Hay algo fundamental que distancia a Augusto de Gandhi, y que a la vez los unifica. Respecto de aquel, con todo y su frugalidad y modestia, habría que recordar que no le tiembla la mano para hacer valer la ley romana, incluso si eso implica una gradación suficiente de violencia. El ejército le obedece tal como se obedece a un probo emperador virtuoso, muy distinto de los traslapes de locura, en el fondo complejos de inferioridad como comenta implícitamente Suetonio, de un Calígula o Nerón. Nerón, por ejemplo, entronizado a los dieciséis años, forzaba a los invitados de sus largas fiestas (más de 10 horas) a escucharlo mientras mal-cantaba algunas piezas. Siempre fue un cantante frustrado que se ofendía fácilmente. Bien podría preguntarse alguien en este punto: ¿cuál es el sentido de forjar un gran dominio como el romano si los propios descendientes políticos se encargarán de mancillarlo a la primera oportunidad? Me aventuro a responder que dicha conducta pretende igualarse a los grandes méritos políticos, digamos, de Alejando Magno, cuya utopía consistió en dotar al mundo de un imperio pluricultural que se extendiese hasta la India antigua. Esta intención, comenta Alfonso Reyes a pie de página en la Introducción al Estudio de Grecia de Alexander Petrie, esconde en su seno el establecimiento de un fundamento unívoco para un gran espectro de creencias, es decir, el de un dominio político mundial, ejemplo que muchos habrían de seguir en la posteridad, tal como queda atestiguado por el Sacro Imperio Romano Germánico de Carlomagno, o por Napoleón, Tamerlán o Gengis Khan. Por cierto: los hijos de Helena de Menelao (o del adolescente Paris en Troya, ¡uy!), los griegos, se contentaron con edificar un imperio filosófico, nada más.

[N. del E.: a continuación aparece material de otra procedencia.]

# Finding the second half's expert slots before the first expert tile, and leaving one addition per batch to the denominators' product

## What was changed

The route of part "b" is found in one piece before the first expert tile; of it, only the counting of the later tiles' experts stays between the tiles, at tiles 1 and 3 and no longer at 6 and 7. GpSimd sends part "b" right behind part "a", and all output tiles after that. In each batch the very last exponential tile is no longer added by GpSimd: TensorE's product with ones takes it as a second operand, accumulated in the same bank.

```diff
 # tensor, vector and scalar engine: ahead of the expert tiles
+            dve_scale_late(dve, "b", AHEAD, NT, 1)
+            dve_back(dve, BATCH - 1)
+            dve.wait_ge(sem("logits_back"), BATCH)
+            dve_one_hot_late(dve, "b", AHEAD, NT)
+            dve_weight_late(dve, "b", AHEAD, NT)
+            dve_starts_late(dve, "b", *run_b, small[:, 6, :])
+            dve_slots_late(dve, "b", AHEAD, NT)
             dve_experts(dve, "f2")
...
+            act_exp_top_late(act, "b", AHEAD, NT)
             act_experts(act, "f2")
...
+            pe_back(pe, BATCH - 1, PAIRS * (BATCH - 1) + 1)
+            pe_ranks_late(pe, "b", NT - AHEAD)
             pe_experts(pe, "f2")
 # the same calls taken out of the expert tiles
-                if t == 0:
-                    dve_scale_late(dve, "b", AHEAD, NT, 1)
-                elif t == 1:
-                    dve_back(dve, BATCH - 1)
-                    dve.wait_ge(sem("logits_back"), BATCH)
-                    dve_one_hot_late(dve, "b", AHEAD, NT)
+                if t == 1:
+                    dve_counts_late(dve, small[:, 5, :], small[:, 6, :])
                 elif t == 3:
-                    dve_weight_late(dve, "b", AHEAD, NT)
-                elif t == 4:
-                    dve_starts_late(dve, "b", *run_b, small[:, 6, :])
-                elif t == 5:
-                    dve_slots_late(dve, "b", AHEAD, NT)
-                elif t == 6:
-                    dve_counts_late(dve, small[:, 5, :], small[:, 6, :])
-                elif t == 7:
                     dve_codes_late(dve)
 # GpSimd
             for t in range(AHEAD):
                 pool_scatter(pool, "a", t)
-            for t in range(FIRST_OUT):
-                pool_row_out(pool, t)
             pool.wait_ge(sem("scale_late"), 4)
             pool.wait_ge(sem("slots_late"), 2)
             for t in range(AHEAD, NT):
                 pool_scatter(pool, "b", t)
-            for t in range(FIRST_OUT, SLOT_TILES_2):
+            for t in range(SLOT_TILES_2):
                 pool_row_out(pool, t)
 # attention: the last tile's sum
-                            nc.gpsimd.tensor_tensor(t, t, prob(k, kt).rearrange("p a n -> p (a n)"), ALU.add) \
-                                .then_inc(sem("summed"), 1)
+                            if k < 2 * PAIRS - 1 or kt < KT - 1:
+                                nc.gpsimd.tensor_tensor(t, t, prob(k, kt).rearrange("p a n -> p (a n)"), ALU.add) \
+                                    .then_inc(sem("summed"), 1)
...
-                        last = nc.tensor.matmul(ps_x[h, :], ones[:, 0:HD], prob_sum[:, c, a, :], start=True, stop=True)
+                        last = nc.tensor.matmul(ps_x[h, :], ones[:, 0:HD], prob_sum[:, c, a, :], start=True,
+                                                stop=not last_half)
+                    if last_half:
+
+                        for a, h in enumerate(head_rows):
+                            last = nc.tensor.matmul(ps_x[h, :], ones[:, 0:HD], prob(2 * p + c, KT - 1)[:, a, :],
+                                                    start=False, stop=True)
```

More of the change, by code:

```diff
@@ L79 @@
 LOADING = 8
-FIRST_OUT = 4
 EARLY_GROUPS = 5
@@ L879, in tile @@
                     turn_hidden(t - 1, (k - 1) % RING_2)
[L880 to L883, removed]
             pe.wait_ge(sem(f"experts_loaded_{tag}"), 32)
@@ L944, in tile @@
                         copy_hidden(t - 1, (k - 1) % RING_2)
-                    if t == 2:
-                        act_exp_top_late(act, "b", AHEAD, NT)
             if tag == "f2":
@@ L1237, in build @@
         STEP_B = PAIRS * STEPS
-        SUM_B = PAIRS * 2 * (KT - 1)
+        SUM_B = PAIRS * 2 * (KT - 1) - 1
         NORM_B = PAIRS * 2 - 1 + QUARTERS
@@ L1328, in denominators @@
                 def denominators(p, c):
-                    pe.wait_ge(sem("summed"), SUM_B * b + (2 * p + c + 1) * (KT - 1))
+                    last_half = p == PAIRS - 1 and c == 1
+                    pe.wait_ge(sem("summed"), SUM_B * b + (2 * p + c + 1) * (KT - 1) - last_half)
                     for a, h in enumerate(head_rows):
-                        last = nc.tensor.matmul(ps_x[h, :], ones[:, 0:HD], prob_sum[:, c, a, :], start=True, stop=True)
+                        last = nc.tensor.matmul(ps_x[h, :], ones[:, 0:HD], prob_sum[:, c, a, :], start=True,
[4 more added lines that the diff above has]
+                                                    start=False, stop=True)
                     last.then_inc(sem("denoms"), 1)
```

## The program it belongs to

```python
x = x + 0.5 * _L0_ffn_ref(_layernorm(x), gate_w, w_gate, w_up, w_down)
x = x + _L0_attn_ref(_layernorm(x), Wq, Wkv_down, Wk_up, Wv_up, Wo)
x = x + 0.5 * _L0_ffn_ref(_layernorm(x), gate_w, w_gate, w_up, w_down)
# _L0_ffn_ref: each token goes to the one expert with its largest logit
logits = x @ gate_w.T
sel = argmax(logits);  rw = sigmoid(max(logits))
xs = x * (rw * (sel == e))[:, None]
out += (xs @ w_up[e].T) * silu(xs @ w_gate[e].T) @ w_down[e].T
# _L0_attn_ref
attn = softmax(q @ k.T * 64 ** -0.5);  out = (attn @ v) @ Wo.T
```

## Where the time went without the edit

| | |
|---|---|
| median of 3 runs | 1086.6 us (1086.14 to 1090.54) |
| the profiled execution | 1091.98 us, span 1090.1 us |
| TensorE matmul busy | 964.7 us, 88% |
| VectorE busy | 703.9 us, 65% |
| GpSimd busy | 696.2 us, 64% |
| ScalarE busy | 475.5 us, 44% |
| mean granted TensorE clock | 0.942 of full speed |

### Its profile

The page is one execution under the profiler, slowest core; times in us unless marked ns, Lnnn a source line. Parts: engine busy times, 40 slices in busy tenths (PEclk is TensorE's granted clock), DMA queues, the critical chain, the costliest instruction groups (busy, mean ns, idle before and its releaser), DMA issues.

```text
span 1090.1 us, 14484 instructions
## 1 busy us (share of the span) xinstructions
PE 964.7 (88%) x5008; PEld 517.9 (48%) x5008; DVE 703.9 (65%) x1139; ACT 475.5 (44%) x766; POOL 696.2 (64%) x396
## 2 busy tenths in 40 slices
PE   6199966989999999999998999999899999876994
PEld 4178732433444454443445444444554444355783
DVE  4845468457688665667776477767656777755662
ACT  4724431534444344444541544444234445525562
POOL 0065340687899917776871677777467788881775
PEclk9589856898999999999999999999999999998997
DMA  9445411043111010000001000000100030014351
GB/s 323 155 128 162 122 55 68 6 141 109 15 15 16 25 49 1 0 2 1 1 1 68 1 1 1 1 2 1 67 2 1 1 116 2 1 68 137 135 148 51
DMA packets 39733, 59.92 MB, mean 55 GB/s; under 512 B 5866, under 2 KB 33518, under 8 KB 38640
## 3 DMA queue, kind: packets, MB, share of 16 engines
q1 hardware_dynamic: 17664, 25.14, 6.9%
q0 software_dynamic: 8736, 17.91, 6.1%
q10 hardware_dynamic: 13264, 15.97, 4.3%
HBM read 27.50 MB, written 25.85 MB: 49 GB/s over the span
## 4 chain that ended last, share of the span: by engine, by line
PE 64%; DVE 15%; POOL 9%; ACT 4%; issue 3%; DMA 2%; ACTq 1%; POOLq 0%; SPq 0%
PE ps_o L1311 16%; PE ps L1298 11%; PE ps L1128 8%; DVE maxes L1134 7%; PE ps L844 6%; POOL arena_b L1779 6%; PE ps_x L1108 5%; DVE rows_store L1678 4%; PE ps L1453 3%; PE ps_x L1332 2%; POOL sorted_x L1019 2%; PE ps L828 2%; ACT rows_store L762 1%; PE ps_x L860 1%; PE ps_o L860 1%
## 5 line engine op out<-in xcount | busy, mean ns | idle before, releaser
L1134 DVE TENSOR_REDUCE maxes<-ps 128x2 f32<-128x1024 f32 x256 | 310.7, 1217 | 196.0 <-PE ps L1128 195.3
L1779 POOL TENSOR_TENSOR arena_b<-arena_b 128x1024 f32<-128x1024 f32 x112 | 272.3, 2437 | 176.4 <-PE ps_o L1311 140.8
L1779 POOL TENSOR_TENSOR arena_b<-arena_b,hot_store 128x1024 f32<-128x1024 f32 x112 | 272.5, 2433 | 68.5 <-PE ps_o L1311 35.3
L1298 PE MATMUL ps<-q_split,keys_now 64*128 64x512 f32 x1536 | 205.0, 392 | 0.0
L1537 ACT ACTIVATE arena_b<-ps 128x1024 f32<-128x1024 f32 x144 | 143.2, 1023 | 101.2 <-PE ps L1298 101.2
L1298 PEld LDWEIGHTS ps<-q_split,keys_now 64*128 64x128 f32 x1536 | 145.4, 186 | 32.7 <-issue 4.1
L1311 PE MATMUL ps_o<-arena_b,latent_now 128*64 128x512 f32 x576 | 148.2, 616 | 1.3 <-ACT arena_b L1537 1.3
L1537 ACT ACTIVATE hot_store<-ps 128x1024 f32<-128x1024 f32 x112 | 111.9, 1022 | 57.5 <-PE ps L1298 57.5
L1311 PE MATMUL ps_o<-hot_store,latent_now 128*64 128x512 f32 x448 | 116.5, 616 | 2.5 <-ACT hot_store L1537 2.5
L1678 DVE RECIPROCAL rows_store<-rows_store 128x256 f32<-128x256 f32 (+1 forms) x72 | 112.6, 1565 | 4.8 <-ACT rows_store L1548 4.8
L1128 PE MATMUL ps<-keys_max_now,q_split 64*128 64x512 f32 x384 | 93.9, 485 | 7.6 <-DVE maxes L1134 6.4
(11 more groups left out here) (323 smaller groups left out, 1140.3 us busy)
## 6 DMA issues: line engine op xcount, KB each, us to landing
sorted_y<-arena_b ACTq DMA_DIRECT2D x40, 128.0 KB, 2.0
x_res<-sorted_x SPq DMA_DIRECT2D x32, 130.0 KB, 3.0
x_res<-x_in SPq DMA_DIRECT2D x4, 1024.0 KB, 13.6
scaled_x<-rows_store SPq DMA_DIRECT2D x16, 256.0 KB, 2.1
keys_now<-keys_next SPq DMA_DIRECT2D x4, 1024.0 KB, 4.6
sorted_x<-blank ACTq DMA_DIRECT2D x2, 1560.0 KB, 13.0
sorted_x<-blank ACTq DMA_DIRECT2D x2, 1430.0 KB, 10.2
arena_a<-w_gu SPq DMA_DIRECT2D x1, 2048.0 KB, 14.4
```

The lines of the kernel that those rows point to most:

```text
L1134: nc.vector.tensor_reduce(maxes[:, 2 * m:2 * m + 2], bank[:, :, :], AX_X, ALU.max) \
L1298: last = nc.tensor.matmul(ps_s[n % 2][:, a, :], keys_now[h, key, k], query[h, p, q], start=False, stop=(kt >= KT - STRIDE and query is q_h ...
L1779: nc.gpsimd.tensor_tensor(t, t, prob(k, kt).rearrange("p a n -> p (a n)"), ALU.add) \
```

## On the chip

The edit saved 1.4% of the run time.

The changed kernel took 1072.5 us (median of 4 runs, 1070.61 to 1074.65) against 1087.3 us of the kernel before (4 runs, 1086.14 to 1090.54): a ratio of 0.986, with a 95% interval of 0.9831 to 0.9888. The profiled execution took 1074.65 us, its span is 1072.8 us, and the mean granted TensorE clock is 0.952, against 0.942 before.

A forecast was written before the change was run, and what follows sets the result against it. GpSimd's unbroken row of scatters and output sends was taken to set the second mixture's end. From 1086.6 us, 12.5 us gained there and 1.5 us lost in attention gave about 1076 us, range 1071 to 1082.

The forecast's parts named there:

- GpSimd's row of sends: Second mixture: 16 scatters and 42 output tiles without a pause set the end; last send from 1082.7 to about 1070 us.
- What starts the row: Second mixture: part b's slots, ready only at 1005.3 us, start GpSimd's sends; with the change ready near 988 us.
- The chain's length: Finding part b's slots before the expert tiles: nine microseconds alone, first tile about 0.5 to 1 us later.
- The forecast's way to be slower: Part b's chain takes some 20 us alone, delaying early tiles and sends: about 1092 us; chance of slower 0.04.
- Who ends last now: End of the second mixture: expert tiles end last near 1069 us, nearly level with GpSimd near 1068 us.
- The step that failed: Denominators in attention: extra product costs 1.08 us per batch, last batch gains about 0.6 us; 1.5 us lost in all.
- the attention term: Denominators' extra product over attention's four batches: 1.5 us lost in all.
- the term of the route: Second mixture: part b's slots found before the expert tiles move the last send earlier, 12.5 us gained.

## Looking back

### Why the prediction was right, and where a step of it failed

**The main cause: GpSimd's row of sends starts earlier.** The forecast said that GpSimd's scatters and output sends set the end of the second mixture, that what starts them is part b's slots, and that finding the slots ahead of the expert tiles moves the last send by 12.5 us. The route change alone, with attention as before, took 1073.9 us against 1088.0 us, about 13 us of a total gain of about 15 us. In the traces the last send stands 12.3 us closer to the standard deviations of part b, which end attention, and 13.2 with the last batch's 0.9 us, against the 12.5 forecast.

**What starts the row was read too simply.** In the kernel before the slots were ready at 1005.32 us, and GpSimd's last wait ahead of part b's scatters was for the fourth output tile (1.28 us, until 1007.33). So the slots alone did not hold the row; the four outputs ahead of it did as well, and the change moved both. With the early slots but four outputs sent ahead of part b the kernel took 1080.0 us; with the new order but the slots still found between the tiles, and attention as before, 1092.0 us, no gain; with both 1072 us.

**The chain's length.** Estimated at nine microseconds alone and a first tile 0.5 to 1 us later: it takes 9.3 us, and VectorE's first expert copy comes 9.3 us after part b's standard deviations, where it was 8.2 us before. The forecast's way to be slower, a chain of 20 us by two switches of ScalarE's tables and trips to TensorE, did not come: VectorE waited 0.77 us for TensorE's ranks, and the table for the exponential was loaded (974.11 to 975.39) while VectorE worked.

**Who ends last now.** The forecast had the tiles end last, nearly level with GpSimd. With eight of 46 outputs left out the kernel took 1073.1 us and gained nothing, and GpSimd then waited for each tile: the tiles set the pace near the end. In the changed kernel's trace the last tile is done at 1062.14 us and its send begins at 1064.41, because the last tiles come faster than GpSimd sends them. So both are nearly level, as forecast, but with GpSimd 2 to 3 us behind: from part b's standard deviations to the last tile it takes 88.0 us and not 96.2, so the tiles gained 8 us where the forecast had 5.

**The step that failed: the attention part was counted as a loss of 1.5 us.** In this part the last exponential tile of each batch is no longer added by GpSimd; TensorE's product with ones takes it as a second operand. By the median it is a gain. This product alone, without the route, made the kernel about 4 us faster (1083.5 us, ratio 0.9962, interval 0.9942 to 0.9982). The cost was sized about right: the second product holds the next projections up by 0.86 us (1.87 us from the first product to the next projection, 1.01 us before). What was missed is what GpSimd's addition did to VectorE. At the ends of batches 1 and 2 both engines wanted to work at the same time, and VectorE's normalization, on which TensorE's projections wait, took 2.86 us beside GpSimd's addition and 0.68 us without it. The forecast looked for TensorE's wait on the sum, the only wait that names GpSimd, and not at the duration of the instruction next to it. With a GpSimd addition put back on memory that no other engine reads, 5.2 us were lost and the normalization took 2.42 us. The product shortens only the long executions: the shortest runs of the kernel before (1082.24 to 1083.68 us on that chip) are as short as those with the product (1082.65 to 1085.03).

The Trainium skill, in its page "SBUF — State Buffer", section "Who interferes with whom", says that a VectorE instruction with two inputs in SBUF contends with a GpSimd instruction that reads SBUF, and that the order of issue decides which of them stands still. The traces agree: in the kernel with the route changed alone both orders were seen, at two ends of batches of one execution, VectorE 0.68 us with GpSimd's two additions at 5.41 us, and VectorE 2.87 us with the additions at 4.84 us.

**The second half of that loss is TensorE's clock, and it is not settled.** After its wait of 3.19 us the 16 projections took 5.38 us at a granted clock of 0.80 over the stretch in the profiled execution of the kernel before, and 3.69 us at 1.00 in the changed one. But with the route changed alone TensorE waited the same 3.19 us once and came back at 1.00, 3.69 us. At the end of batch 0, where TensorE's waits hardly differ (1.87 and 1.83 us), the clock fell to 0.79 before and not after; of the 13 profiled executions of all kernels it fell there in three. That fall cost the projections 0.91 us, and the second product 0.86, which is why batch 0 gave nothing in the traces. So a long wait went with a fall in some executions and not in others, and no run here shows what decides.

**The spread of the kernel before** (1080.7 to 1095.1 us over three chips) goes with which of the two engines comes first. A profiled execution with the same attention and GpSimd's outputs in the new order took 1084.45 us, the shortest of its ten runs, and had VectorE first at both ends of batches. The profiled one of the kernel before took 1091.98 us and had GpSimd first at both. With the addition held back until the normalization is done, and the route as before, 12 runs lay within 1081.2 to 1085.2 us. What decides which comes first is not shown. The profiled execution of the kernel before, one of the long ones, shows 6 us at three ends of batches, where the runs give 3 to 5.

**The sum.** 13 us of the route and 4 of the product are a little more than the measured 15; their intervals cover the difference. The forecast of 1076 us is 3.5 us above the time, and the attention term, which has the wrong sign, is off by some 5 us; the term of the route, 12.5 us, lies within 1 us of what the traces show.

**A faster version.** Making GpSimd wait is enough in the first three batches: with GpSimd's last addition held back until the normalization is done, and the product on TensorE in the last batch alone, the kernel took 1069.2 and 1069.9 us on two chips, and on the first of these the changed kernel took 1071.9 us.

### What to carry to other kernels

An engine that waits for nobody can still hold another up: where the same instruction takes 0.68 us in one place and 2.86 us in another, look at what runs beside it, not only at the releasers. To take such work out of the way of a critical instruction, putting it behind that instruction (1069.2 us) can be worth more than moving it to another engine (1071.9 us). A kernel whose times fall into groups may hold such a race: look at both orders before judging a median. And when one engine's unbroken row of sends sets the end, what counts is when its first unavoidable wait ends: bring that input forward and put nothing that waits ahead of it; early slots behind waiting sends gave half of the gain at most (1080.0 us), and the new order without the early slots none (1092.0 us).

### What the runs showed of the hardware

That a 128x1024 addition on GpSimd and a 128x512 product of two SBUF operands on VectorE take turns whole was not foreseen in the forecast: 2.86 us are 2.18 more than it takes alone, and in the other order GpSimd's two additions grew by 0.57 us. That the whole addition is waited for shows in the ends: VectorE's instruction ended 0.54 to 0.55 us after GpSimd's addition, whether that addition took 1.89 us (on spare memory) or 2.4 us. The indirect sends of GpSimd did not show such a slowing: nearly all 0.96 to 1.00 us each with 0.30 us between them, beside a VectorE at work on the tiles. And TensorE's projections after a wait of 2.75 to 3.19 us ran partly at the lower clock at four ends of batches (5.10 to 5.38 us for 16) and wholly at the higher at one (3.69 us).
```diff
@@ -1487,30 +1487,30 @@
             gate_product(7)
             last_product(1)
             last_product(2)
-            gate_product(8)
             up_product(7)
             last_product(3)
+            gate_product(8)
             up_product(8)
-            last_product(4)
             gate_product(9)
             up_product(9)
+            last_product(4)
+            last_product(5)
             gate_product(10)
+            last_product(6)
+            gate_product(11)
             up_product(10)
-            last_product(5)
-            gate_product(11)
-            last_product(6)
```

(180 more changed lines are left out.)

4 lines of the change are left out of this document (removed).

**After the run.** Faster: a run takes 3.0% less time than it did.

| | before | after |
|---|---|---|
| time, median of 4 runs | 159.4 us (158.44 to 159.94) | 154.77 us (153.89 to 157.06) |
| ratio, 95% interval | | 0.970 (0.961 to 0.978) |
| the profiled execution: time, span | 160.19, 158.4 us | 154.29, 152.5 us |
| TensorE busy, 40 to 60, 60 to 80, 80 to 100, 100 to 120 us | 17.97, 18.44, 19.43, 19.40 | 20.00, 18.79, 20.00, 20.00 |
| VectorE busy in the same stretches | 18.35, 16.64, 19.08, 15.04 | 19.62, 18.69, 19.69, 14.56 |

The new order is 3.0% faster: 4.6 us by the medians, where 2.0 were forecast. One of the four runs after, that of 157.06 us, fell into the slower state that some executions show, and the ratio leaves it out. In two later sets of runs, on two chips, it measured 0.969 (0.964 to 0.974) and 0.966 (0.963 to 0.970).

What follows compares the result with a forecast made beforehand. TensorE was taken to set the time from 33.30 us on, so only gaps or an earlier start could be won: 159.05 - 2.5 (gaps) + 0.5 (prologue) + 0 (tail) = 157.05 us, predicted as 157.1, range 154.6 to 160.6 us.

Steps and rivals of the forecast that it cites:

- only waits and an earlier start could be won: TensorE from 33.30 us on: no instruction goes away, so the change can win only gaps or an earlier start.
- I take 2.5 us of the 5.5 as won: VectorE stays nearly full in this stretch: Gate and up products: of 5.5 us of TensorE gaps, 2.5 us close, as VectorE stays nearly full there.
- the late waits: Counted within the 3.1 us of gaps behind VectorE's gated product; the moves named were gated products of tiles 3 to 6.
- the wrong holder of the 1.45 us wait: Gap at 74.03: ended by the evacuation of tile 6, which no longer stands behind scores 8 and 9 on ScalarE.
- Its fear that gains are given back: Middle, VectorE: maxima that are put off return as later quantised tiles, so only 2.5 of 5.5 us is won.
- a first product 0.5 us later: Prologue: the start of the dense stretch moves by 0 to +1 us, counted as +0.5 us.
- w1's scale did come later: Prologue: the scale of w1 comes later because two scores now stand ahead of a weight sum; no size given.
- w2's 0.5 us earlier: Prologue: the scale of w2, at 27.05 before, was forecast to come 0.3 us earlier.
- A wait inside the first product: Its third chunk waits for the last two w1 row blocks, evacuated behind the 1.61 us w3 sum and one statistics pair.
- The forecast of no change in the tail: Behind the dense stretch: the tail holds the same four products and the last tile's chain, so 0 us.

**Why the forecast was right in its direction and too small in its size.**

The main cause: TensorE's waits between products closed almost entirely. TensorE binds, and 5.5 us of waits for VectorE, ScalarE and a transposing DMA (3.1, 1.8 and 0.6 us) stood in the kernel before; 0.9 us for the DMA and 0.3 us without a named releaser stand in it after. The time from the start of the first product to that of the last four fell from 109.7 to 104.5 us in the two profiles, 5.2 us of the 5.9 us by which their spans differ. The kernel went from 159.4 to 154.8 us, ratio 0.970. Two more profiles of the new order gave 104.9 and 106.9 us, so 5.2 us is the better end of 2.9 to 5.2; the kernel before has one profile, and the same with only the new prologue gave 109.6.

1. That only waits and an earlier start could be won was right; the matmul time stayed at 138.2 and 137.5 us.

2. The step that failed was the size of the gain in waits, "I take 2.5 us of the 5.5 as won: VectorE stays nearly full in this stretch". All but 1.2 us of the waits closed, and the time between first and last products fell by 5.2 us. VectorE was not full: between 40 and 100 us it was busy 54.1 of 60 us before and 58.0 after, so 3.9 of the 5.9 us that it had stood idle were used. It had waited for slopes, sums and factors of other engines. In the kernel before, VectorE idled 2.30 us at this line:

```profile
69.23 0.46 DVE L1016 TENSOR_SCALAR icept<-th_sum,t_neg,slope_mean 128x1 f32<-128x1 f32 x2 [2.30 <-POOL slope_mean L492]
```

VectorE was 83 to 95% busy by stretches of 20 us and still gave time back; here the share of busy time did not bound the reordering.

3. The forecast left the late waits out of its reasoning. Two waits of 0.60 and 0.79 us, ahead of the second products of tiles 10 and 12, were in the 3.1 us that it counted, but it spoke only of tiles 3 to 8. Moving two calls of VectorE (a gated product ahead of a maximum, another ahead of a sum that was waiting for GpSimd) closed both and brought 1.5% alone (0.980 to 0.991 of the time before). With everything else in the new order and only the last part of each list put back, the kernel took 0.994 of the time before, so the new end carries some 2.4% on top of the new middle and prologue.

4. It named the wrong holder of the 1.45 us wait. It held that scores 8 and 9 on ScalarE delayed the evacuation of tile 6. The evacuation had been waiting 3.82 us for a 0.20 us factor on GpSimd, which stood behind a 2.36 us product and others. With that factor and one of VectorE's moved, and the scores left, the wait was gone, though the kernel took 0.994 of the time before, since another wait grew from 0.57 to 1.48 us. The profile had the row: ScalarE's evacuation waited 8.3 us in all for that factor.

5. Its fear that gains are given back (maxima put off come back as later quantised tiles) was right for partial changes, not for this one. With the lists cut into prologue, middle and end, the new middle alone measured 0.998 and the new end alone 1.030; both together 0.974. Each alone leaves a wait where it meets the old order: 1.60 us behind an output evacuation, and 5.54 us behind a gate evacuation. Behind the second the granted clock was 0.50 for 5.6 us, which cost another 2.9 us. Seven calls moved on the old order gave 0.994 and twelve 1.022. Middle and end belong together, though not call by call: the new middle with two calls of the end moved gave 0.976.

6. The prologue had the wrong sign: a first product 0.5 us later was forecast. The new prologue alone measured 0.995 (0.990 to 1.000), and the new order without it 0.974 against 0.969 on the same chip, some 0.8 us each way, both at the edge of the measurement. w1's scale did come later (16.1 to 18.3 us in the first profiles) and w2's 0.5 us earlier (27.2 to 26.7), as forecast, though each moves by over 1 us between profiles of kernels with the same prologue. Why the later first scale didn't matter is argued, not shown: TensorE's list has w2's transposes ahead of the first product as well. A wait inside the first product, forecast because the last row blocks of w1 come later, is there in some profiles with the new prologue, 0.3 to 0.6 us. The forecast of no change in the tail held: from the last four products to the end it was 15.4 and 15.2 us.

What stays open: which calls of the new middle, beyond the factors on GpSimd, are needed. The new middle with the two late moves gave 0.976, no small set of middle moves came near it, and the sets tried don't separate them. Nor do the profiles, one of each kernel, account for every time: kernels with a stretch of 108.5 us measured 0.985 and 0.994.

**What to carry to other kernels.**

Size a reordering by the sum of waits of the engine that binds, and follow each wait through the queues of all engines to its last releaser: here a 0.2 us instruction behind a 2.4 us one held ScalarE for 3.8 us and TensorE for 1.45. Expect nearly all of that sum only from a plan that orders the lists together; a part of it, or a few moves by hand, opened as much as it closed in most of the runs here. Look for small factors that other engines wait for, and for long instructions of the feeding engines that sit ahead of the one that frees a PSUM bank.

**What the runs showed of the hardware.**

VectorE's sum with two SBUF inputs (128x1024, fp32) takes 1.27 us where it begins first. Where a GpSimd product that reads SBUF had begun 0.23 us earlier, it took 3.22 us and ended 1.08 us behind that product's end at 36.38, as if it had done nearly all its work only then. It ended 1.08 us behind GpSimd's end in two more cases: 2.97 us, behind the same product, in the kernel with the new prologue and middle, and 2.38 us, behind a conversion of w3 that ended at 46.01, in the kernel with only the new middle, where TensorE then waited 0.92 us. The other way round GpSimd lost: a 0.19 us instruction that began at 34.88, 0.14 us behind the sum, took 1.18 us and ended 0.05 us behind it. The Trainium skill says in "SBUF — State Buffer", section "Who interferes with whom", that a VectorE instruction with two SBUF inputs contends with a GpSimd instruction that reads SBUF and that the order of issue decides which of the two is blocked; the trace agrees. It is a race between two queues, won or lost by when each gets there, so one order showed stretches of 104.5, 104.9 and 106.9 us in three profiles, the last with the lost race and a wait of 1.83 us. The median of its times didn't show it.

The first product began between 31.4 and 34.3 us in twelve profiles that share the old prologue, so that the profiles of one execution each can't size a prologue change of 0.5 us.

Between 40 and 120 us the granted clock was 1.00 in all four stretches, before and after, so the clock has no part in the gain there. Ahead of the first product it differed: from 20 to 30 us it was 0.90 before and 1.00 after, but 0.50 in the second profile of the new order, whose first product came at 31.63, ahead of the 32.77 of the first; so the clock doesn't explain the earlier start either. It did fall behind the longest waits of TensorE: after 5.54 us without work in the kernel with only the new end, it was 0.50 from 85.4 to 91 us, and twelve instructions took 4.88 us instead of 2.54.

Mahatma Gandhi, pues, no es menos valedero que César Augusto, pues ambos sentaron las bases de magnos espacios políticos vitales, boyantes de pluralidad étnica y religiosa. Acaso esto lo demuestra los análogos títulos espirituales que preceden sus nombres. Mahatma (gran alma o sabio) para el hindú; César (palabra usada por los griegos para regente, ‘kaisar’, aunque su etimología se refiere probablemente a la palabra ‘elefante’ en lengua púnica cartaginesa del norte de África, lengua semítica junto al hebreo y fenicio) para el romano. La verdad, en conclusión, también puede ser muy violenta como la espada y transformar la realidad y destino de un pueblo. Para ojos de la divinidad, Gandhi y Augusto, pienso, podrían tratarse de la misma persona, la misma esquirla danzante en medio de la creación.